Exercise inputs START

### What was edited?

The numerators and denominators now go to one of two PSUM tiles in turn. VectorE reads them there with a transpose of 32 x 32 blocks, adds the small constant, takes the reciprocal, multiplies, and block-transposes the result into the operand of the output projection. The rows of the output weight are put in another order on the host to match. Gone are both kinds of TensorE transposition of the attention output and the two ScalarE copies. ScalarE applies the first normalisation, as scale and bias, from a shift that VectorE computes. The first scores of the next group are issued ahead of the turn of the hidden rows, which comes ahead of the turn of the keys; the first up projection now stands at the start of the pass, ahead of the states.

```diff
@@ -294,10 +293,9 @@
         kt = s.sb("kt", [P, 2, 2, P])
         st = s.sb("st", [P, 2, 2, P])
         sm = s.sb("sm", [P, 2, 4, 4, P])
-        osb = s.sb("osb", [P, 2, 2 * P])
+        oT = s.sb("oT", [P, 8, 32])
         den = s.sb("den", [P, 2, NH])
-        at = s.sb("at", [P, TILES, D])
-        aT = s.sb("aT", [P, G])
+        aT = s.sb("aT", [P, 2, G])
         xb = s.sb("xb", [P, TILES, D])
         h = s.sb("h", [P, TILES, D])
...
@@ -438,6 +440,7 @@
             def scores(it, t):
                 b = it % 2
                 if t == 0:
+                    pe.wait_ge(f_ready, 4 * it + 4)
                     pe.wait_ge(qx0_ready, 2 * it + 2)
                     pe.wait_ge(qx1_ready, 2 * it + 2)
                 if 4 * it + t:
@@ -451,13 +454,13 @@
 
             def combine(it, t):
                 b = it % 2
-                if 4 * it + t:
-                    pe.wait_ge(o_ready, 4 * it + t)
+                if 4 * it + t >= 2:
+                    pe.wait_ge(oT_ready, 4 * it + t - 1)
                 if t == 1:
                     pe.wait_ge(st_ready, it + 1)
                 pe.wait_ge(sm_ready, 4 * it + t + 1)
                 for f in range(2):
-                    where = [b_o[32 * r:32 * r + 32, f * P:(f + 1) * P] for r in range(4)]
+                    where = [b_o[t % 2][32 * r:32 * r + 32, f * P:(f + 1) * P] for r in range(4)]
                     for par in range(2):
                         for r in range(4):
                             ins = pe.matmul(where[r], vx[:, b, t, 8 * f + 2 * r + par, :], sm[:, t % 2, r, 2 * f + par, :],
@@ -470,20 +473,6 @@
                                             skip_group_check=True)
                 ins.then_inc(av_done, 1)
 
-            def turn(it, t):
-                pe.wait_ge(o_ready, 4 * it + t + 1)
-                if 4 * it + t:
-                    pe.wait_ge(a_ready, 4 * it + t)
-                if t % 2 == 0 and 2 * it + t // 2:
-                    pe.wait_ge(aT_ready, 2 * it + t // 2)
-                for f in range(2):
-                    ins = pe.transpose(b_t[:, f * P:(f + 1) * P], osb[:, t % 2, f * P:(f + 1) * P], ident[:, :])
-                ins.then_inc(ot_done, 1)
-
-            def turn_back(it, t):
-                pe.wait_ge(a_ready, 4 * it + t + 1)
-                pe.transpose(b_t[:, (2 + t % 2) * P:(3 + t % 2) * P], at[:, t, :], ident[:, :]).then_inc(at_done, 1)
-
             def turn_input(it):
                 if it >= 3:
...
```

Exercise inputs END

> **Exercise instructions**
Exact reproduction of the listing above is required.

> **Response to the exercise**
### What was edited?

The numerators and denominators now go to one of two PSUM tiles in turn. VectorE reads them there with a transpose of 32 x 32 blocks, adds the small constant, takes the reciprocal, multiplies, and block-transposes the result into the operand of the output projection. The rows of the output weight are put in another order on the host to match. Gone are both kinds of TensorE transposition of the attention output and the two ScalarE copies. ScalarE applies the first normalisation, as scale and bias, from a shift that VectorE computes. The first scores of the next group are issued ahead of the turn of the hidden rows, which comes ahead of the turn of the keys; the first up projection now stands at the start of the pass, ahead of the states.

```diff
@@ -294,10 +293,9 @@
         kt = s.sb("kt", [P, 2, 2, P])
         st = s.sb("st", [P, 2, 2, P])
         sm = s.sb("sm", [P, 2, 4, 4, P])
-        osb = s.sb("osb", [P, 2, 2 * P])
+        oT = s.sb("oT", [P, 8, 32])
         den = s.sb("den", [P, 2, NH])
-        at = s.sb("at", [P, TILES, D])
-        aT = s.sb("aT", [P, G])
+        aT = s.sb("aT", [P, 2, G])
         xb = s.sb("xb", [P, TILES, D])
         h = s.sb("h", [P, TILES, D])
...
@@ -438,6 +440,7 @@
             def scores(it, t):
                 b = it % 2
                 if t == 0:
+                    pe.wait_ge(f_ready, 4 * it + 4)
                     pe.wait_ge(qx0_ready, 2 * it + 2)
                     pe.wait_ge(qx1_ready, 2 * it + 2)
                 if 4 * it + t:
@@ -451,13 +454,13 @@
 
             def combine(it, t):
                 b = it % 2
-                if 4 * it + t:
-                    pe.wait_ge(o_ready, 4 * it + t)
+                if 4 * it + t >= 2:
+                    pe.wait_ge(oT_ready, 4 * it + t - 1)
                 if t == 1:
                     pe.wait_ge(st_ready, it + 1)
                 pe.wait_ge(sm_ready, 4 * it + t + 1)
                 for f in range(2):
-                    where = [b_o[32 * r:32 * r + 32, f * P:(f + 1) * P] for r in range(4)]
+                    where = [b_o[t % 2][32 * r:32 * r + 32, f * P:(f + 1) * P] for r in range(4)]
                     for par in range(2):
                         for r in range(4):
                             ins = pe.matmul(where[r], vx[:, b, t, 8 * f + 2 * r + par, :], sm[:, t % 2, r, 2 * f + par, :],
@@ -470,20 +473,6 @@
                                             skip_group_check=True)
                 ins.then_inc(av_done, 1)
 
-            def turn(it, t):
-                pe.wait_ge(o_ready, 4 * it + t + 1)
-                if 4 * it + t:
-                    pe.wait_ge(a_ready, 4 * it + t)
-                if t % 2 == 0 and 2 * it + t // 2:
-                    pe.wait_ge(aT_ready, 2 * it + t // 2)
-                for f in range(2):
-                    ins = pe.transpose(b_t[:, f * P:(f + 1) * P], osb[:, t % 2, f * P:(f + 1) * P], ident[:, :])
-                ins.then_inc(ot_done, 1)
-
-            def turn_back(it, t):
-                pe.wait_ge(a_ready, 4 * it + t + 1)
-                pe.transpose(b_t[:, (2 + t % 2) * P:(3 + t % 2) * P], at[:, t, :], ident[:, :]).then_inc(at_done, 1)
-
             def turn_input(it):
                 if it >= 3:
...
```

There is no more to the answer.